要创建一个新的辅助类来表示将其加入LinkedList实例的元素，叫他ValuePair类：

let ValuePair = function(key, value) {
    this.key= key;
    this.value = value;
    this.toString = function(){
        return '[' + this.key + ' - ' + this.value + ']';
    }
};

//put方法
this.put = function(key, value) {
    let position = loseloseHashCode(key);
    if(table[position] == undefined) {
        table[position] = new LinkedList();
    }
    table[position].append(new valuePair(key, value));
};
//get方法
this.get = function(key) {
    let position = loseloseHashCode(key);
    if(table[position] !== undefined){
        let current = table[position].getHead();
        //遍历链表来寻找键/值
        while(current.next) {
            if(current.element.key === key) {
                return current.element.value;
            }
            current = current.next;
        }
        //检查元素在链表第一个或最后一个节点的情况
        if(current.element.key === key){
            return current.element.value;
        }
    }
    return undefined
}
//remove方法
this.remove = function(key) {
    let position = loseloseHashCode(key);
    if(table[position] !== undefined) {
        let current = table[position].getHead();
        while(current.next){
            if(current.element.key === key) {
                table[position].remove(current.element);
                if(table[position].isEmpty()){
                    table[position] = undefined;
                }
                return true
            }
            current = current.next;
        }
        //检查是否为第一个或最后一个元素
        if(current.element.key === key) {
            table[position].remove(current.element);
            if(table[position].isEmpty()) {
               table[position] = undefined;
               }
            return true;
        }
    }
    return false;
}

线性探查

当向表中某个位置加入一个新元素的时候，如果索引为index的位置已经被占，就尝试index+1，+2。。
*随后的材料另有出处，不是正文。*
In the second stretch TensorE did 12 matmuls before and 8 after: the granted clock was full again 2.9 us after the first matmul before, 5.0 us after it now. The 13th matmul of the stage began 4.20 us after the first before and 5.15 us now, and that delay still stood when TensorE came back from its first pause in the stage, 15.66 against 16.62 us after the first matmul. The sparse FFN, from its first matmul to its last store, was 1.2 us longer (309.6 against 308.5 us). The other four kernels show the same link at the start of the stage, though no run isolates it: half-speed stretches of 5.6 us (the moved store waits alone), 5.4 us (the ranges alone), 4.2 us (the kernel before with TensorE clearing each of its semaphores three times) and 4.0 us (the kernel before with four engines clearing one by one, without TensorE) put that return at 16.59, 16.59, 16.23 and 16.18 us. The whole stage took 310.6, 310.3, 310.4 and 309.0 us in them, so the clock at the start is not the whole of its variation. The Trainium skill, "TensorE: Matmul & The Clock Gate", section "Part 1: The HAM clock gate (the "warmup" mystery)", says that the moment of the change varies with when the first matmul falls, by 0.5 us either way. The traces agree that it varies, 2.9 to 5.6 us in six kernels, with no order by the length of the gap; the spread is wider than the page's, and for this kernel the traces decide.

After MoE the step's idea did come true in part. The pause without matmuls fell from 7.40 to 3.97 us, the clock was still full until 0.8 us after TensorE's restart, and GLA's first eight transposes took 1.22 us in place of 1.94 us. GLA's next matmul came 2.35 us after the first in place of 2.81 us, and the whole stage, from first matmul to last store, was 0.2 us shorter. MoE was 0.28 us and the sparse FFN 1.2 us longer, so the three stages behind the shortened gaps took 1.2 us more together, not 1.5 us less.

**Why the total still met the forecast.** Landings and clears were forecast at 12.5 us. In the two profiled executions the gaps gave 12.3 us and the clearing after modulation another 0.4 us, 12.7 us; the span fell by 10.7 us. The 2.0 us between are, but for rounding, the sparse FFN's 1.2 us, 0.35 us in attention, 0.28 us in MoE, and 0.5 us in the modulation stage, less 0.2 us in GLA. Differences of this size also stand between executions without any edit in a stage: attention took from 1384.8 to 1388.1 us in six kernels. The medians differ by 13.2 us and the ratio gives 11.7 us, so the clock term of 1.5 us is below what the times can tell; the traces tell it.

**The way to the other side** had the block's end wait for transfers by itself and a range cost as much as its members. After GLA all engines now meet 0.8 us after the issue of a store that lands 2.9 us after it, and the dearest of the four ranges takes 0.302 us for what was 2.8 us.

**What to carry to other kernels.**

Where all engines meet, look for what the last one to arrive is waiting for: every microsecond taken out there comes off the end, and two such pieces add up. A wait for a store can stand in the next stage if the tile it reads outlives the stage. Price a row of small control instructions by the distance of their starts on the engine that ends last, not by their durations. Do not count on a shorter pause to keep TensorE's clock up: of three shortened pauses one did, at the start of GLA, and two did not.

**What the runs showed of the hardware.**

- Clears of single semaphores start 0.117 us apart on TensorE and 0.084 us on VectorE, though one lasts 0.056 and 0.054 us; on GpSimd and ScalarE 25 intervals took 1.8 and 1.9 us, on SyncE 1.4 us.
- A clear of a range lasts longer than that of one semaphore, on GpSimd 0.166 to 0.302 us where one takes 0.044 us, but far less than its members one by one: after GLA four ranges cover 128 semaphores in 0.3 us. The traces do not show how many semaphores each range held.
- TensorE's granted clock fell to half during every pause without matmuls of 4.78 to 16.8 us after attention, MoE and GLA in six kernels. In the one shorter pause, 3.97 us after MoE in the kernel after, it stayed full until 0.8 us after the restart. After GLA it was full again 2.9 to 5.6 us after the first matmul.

。

//put方法
this.put = function(key,value){
    let position = loseloseHashCode(key);
    if(table[position] == undefined) {
        table[position] = new ValuePair(key, value);
    } else {
        let index = ++position;
        while (table[index] != undefined){
            index++;
        }
        table[index] = new ValuePair(key, value);
    }
};
//get方法
this.get = function(key){
    let position = loseloseHashCode(key);
    if(table[position] !== undefined) {
        if(table[position].key === key) {
            return table[position].value;
        } else {
            let index = ++position;
            while(table[index] === undefined || table[index].key !== key) {
                index++;
            }
            if(table[index].key === key) {
                return table[index].value;
            }
        }
    }
    return undefined;
};
//remove方法
this.get = function(key){
    let position = loseloseHashCode(key);
    if(table[position] !== undefined) {
        if(table[position].key === key) {
            table[index] = undefined;
        } else {
            let index = ++position;
            while(table[index] === undefined || table[index].key !== key) {
                index++;
            }
            if(table[index].key === key) {
                table[index] = undefined;
            }
        }
    }
    return undefined;
};

创建更好的散列函数

我们实现的loselose散列函数并不是一个良好的散列函数，因为它会产生太多的冲突。下面实现一个djb2：

let djb2HashCode = function(key) {
    let hash = 5381;
    for(let i = 0; i<key.length; i++) {
        hash = hash * 33 + key.charCodeAt(i);
    }
    return hash % 1013;
}

他包括初始化一个hash变量并赋值为一个质数（大多数实现都使用5381），然后迭代参数key，将hash与33相乘（用来当做一个魔力数），并和当前迭代到的字符的ASCII码值相加。最后使用相加的和与另一个随机质数相除的余数。